▸ Directions for this task: Produce as output only the lines below starting at the line with "- the upper" and continuing through the line with "### Why was", each one exactly as written.

▸ Data in this exercise:
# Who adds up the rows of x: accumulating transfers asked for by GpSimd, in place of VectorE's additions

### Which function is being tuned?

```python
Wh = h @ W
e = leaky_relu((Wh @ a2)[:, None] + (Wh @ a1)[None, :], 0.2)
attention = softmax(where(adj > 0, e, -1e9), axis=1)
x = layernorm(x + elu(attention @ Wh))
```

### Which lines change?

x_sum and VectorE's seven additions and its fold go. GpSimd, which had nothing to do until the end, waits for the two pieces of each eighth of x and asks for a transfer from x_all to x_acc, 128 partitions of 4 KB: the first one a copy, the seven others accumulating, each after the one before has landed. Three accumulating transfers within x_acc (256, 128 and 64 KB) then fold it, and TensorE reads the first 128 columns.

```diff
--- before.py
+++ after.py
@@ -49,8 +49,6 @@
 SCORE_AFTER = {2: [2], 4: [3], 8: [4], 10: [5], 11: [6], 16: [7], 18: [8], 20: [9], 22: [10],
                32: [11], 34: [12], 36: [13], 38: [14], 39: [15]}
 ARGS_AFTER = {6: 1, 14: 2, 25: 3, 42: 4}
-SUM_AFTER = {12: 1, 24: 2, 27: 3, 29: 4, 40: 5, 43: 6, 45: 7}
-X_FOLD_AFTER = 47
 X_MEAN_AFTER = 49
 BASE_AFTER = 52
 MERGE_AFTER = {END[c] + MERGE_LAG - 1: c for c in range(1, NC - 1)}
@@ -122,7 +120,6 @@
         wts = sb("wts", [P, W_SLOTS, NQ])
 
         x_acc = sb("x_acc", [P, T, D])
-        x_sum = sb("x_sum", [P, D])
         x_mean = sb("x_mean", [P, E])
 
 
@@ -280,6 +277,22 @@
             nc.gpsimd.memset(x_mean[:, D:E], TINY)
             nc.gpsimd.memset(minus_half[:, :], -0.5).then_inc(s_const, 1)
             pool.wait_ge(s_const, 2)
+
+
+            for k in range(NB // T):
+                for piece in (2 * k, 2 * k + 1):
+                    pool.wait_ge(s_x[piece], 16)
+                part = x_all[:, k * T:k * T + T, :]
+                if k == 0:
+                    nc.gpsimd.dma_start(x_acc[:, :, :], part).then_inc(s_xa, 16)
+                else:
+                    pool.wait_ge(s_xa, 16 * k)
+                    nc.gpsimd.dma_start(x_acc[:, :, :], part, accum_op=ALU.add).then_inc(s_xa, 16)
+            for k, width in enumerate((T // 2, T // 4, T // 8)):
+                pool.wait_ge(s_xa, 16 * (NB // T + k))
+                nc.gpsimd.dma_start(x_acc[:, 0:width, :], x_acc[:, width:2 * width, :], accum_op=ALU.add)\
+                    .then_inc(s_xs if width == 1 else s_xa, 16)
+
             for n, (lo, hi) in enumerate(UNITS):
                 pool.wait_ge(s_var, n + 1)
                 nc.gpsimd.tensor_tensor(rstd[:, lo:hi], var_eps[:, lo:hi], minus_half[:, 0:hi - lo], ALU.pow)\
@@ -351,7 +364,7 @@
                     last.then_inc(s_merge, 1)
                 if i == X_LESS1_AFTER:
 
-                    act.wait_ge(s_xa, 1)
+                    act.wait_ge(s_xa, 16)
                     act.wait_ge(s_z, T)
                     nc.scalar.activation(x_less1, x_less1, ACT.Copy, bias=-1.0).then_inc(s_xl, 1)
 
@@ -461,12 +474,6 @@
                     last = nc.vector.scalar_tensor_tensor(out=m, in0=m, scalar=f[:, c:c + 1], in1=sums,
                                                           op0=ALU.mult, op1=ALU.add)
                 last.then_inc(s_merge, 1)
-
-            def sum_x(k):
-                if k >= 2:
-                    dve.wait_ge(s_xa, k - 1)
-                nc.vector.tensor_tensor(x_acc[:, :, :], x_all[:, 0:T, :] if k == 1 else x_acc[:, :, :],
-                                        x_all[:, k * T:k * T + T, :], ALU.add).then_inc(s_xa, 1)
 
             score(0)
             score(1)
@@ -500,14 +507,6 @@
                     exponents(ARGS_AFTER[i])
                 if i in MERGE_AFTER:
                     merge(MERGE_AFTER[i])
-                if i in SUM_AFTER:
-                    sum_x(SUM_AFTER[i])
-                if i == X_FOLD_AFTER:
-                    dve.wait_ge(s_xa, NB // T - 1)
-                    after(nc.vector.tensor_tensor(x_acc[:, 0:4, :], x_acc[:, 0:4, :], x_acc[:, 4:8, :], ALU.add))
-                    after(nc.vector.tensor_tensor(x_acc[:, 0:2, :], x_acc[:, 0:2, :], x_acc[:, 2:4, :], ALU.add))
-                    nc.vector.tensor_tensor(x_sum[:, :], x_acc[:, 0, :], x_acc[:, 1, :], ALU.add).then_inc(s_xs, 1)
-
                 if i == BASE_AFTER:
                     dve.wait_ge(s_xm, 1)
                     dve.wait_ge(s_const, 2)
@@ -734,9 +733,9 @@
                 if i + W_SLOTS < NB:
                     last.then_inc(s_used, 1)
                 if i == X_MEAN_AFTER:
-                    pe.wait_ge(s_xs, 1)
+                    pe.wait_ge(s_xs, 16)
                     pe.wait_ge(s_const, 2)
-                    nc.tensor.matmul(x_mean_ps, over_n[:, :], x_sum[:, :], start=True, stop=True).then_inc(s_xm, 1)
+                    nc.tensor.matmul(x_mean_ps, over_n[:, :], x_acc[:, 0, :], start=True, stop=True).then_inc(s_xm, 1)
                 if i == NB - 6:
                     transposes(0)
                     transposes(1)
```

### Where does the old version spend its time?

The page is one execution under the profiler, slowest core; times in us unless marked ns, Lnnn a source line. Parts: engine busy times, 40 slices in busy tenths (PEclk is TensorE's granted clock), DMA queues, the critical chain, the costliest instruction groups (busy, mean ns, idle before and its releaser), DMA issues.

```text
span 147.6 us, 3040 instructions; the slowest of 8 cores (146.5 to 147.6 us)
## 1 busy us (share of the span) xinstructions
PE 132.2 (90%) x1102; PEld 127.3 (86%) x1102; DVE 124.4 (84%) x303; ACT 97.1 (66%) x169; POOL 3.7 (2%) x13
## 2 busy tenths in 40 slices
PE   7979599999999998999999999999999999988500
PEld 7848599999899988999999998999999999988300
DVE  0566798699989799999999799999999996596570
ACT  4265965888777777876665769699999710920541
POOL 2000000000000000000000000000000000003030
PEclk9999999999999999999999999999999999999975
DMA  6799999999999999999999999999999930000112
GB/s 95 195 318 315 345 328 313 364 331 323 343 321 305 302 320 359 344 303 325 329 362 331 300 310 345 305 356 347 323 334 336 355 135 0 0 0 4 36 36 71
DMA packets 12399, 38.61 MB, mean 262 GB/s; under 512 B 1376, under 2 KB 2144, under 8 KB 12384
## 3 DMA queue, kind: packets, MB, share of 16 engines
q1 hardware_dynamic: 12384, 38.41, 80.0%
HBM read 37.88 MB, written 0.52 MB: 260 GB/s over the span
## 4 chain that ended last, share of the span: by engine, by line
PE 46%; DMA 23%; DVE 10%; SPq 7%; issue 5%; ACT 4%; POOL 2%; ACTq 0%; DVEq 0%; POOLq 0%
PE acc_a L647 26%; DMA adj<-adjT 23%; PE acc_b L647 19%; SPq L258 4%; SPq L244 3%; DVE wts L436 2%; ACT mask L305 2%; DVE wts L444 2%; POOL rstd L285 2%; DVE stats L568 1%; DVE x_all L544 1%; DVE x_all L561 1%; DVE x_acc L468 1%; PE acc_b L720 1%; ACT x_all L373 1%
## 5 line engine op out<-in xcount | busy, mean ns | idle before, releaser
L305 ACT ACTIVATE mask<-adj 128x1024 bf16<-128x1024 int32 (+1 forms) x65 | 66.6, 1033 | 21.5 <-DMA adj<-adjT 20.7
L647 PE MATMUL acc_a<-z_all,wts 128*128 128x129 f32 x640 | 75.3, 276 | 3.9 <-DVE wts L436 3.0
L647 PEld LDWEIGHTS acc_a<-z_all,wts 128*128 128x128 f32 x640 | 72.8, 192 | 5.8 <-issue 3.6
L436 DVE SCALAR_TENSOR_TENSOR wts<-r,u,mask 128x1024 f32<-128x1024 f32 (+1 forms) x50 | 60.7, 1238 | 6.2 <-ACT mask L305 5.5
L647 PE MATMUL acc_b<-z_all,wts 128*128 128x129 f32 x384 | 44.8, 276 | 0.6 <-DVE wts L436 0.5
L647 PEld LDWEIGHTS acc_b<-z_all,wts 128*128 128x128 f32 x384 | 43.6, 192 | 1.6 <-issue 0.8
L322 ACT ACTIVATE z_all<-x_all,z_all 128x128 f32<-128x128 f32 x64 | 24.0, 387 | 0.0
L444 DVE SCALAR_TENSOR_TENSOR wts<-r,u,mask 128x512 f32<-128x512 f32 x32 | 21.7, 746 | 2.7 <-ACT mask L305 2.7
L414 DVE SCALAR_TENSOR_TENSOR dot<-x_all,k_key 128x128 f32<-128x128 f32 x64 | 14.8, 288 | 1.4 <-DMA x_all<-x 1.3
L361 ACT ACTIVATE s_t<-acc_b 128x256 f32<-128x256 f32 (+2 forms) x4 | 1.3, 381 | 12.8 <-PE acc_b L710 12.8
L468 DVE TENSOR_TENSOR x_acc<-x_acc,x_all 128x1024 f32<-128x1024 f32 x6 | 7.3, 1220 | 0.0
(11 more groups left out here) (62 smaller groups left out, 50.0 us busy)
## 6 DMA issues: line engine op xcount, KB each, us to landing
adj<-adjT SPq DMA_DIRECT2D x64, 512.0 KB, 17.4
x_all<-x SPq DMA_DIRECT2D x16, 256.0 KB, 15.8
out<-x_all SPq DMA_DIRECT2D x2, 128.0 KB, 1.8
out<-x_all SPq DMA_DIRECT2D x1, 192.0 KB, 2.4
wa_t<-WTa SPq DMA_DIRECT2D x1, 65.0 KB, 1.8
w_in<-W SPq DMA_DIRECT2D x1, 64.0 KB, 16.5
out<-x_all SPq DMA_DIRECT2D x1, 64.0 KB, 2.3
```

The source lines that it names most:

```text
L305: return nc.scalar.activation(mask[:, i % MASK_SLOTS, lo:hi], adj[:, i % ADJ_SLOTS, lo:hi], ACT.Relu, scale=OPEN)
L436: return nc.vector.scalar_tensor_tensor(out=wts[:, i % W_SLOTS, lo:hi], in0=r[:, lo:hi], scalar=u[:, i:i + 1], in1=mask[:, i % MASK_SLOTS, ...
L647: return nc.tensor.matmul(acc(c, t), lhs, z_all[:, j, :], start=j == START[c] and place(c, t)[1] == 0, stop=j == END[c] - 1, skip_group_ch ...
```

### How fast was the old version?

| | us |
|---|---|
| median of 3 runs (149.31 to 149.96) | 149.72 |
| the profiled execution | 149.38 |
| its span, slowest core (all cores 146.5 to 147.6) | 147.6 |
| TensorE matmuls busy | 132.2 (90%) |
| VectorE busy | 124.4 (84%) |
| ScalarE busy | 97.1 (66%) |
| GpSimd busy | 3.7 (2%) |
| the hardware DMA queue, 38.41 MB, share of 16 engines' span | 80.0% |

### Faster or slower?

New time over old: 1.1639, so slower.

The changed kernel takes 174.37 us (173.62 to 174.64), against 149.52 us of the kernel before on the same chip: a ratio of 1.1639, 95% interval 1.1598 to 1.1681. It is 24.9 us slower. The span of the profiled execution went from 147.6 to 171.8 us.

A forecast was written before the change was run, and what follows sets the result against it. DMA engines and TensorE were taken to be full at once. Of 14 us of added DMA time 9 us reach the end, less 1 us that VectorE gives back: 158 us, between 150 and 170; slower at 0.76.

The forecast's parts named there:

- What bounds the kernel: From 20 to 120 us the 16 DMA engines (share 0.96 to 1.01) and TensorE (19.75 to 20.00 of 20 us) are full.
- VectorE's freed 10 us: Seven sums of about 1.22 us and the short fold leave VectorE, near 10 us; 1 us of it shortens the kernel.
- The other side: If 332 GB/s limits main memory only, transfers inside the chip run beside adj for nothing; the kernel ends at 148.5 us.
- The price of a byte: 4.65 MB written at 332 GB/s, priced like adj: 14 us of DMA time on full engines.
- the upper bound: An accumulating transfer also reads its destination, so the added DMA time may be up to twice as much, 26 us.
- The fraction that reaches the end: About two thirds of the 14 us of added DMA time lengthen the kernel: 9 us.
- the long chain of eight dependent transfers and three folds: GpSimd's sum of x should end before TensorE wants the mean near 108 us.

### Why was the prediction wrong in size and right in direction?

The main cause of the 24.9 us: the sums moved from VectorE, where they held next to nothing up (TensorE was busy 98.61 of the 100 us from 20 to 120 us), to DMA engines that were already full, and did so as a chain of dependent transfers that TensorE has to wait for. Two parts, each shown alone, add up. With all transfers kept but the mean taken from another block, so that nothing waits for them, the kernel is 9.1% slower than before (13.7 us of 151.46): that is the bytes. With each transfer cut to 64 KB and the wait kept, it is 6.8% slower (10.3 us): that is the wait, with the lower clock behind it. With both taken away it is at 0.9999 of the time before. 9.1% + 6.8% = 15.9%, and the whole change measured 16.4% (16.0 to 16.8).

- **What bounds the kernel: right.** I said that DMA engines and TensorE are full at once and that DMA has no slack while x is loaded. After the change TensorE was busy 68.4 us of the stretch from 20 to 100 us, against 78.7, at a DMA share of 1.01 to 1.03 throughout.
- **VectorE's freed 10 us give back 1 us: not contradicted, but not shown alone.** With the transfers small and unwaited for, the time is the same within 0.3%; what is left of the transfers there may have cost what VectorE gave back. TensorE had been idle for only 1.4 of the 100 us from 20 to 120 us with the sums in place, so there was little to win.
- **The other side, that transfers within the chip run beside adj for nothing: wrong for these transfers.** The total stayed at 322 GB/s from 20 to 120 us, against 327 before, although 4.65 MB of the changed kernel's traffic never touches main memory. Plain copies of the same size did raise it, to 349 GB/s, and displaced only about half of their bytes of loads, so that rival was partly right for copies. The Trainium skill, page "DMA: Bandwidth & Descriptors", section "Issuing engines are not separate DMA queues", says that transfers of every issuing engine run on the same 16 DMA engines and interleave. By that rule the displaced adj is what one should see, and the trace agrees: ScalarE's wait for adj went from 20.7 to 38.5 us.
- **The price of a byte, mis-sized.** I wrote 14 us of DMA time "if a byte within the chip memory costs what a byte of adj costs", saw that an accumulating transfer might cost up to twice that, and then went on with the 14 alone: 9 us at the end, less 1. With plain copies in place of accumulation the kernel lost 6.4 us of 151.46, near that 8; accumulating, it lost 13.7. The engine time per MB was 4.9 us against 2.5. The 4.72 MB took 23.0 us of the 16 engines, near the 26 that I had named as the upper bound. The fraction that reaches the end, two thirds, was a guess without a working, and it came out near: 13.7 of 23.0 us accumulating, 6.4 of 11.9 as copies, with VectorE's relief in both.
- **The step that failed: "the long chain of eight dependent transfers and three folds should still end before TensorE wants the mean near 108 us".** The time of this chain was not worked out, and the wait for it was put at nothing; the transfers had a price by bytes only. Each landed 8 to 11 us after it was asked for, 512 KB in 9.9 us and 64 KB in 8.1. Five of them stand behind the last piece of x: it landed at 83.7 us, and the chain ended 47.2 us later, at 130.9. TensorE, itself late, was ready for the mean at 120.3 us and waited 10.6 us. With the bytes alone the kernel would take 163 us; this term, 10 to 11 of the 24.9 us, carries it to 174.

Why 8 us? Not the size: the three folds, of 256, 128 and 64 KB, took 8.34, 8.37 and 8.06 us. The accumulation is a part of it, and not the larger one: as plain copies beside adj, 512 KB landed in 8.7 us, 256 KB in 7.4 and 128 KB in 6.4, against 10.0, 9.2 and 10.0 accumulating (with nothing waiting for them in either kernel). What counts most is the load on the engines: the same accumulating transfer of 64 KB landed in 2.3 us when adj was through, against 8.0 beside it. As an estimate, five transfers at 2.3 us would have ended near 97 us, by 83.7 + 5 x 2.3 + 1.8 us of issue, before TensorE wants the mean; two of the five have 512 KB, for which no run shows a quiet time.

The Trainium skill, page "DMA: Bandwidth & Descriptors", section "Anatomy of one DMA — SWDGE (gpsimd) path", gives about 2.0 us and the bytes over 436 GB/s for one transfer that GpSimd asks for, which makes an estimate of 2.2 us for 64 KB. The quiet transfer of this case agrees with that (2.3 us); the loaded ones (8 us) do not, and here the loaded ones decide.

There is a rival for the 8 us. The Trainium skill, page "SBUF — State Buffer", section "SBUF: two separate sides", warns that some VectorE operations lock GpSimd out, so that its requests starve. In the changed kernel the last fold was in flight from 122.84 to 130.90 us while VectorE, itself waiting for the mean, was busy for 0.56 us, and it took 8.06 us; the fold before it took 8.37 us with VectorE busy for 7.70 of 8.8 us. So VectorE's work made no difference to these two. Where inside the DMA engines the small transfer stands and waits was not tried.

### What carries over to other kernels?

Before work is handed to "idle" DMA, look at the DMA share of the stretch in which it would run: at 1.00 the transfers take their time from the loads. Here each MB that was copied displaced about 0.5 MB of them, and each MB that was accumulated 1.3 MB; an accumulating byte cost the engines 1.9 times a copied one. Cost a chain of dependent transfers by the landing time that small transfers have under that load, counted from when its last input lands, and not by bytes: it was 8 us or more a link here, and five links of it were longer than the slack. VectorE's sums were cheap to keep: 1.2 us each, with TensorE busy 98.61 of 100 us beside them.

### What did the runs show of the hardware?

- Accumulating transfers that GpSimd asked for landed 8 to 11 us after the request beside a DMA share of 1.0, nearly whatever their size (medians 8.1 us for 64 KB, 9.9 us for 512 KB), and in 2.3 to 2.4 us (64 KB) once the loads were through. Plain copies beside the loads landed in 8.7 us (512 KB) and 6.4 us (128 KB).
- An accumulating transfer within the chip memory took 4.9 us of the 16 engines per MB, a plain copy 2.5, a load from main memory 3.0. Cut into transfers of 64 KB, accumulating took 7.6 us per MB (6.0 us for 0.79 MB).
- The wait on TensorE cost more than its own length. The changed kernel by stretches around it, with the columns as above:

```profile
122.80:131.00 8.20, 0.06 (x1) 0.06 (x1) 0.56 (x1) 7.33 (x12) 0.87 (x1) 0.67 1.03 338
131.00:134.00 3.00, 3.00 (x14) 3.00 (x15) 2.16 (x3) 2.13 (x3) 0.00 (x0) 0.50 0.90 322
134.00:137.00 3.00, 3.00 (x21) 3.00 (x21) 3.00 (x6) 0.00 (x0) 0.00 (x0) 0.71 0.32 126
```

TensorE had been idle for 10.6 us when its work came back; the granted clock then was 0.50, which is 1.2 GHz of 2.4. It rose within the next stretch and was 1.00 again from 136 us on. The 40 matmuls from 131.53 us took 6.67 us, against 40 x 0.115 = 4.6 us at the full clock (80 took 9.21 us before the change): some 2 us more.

▸ Response:
- the upper bound: An accumulating transfer also reads its destination, so the added DMA time may be up to twice as much, 26 us.
- The fraction that reaches the end: About two thirds of the 14 us of added DMA time lengthen the kernel: 9 us.
- the long chain of eight dependent transfers and three folds: GpSimd's sum of x should end before TensorE wants the mean near 108 us.

### Why was the prediction wrong in size and right in direction?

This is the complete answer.